After defeating his father, Cronos married his sister Rhea. The two had six children: Hestia, Demeter, Hera, Hades, Poseidon and Zeus. Cronos, after each birth, swallowed the first five children because of a prophecy that climed one of his children would overthrow him. Rhea tricked Cronos with the sixth child. Zeus, instead of handing Cronos the child, she gave him a rock in a blanket. Cronos swallowed it believing it was the baby. Rhea then smuggled the baby Zeus to the island of Crete to be raised by nymphs. Later Zeus would return to defeat his father in the battle between the Olympians and the Titans.
 

Goddess2u

Member
This is a great story. I can't say that I ever looked that far back or remember ever reading this before.
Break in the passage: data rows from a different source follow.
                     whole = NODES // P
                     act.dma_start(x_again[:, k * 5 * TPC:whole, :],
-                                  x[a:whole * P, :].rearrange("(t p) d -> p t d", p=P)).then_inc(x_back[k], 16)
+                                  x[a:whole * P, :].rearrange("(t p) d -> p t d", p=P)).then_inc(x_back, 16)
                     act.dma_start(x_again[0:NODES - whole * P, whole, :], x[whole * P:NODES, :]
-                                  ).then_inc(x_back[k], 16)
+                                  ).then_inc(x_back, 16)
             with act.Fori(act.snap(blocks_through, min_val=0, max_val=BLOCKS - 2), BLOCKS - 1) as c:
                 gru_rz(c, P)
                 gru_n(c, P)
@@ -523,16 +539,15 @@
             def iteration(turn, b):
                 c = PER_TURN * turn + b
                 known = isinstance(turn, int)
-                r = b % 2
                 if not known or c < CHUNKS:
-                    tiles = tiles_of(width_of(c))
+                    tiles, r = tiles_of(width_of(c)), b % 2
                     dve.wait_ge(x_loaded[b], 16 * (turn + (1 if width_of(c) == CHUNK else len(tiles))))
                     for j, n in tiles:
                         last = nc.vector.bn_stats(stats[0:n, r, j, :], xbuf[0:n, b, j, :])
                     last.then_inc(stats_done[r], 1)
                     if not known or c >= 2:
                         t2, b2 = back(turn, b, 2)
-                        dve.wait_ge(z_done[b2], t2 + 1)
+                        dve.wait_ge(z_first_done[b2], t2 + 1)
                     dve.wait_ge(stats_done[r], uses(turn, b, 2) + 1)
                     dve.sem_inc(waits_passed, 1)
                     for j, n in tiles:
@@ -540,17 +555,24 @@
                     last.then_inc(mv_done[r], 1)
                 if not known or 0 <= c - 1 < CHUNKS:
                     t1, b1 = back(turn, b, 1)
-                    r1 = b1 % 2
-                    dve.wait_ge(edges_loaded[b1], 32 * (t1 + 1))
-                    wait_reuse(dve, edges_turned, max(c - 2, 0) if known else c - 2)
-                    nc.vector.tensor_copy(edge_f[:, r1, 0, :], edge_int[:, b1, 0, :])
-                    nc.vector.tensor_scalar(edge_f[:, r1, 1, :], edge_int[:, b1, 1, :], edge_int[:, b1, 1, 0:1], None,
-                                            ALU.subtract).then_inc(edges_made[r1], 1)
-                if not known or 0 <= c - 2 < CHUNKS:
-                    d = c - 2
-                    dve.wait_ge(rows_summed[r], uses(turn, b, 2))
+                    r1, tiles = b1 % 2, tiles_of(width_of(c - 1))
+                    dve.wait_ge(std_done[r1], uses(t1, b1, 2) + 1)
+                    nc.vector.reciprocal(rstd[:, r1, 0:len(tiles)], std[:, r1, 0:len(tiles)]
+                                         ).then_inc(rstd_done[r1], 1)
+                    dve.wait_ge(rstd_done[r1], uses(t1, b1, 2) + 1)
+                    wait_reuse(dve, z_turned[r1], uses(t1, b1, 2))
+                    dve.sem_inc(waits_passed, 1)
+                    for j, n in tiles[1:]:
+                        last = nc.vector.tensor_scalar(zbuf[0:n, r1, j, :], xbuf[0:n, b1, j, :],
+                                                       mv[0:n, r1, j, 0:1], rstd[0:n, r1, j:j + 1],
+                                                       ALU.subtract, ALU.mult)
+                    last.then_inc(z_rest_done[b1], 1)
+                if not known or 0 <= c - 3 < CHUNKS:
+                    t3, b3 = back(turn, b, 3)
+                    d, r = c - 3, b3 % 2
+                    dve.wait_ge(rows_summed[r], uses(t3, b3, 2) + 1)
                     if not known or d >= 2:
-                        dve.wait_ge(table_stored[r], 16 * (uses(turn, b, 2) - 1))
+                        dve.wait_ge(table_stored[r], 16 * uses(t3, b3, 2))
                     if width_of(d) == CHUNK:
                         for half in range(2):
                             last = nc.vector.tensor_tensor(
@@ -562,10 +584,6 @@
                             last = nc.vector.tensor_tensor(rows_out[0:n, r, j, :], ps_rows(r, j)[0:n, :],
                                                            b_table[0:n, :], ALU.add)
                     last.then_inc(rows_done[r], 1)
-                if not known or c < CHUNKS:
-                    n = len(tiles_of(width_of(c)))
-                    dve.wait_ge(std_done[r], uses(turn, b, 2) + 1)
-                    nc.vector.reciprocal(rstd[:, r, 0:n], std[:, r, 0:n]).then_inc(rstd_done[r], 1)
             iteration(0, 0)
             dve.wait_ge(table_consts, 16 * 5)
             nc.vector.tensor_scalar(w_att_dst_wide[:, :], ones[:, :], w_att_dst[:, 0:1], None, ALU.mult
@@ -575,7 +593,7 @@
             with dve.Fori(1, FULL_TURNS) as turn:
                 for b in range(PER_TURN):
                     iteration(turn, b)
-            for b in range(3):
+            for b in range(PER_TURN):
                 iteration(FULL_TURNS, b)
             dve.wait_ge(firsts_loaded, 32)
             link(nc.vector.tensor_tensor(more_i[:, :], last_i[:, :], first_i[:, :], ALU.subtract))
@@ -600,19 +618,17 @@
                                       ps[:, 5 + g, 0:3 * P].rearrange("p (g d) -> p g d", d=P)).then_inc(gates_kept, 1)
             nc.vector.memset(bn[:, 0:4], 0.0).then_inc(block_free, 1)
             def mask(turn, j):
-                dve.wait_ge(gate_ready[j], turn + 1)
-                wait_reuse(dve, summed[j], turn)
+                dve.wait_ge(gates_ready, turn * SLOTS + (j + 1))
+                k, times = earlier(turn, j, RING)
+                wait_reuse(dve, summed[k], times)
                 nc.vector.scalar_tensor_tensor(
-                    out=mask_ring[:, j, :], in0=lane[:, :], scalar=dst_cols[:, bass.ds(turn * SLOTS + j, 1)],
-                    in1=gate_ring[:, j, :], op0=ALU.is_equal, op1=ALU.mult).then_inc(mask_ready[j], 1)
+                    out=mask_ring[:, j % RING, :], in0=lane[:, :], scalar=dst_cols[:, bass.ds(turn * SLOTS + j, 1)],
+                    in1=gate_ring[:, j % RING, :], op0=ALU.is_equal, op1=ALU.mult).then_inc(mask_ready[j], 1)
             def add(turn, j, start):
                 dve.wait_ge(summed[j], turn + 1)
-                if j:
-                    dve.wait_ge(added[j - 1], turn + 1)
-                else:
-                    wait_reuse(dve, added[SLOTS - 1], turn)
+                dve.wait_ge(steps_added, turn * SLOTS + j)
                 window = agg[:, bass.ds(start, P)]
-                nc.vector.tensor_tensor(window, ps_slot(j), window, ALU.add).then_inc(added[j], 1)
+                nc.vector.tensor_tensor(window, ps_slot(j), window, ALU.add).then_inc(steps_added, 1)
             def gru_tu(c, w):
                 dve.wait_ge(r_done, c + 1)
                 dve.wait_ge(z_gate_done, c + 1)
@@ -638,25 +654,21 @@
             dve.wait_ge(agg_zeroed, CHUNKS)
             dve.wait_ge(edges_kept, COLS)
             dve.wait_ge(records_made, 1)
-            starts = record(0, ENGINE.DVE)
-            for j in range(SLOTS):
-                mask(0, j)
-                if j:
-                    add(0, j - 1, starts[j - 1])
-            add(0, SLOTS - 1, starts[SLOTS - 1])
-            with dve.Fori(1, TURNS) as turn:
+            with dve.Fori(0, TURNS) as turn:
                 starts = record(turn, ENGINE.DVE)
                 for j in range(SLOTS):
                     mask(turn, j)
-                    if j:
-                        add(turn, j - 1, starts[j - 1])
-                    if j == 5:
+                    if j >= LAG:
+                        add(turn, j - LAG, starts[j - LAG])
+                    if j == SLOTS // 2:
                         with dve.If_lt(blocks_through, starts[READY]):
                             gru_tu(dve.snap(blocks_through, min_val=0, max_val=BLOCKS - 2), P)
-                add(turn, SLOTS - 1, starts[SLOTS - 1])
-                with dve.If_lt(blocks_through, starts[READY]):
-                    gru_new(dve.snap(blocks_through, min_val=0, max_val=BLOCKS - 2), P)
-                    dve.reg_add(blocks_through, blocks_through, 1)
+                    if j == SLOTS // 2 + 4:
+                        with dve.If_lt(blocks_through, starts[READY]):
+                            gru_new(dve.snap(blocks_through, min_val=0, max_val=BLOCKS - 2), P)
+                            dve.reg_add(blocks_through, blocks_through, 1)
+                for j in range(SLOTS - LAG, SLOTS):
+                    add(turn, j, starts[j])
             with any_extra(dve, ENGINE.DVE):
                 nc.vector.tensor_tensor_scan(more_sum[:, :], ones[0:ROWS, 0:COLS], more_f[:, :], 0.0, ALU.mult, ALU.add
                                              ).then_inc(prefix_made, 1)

I knew Cronus swallowed his children but never how he kept from swallowing Zeus.
 

Chintai

Member
Wow it's pretty bloodthirsty, isn't it? (I like that aspect of it, though I wonder how much was meant to be symbolic but has come to be represented as direct facts.)
 

James

New Member
Great story Persephone. I love the Greek creation myths. Although Chronos, the god of time, is actually a Protogenoi, a primeval Greek god, and Cronus or Kronos is the youngest Titan that castrated Uranus. The spellings are very similar which makes those two easily confused. I have always found it interesting that so many Greek myths are about a struggle between father and son.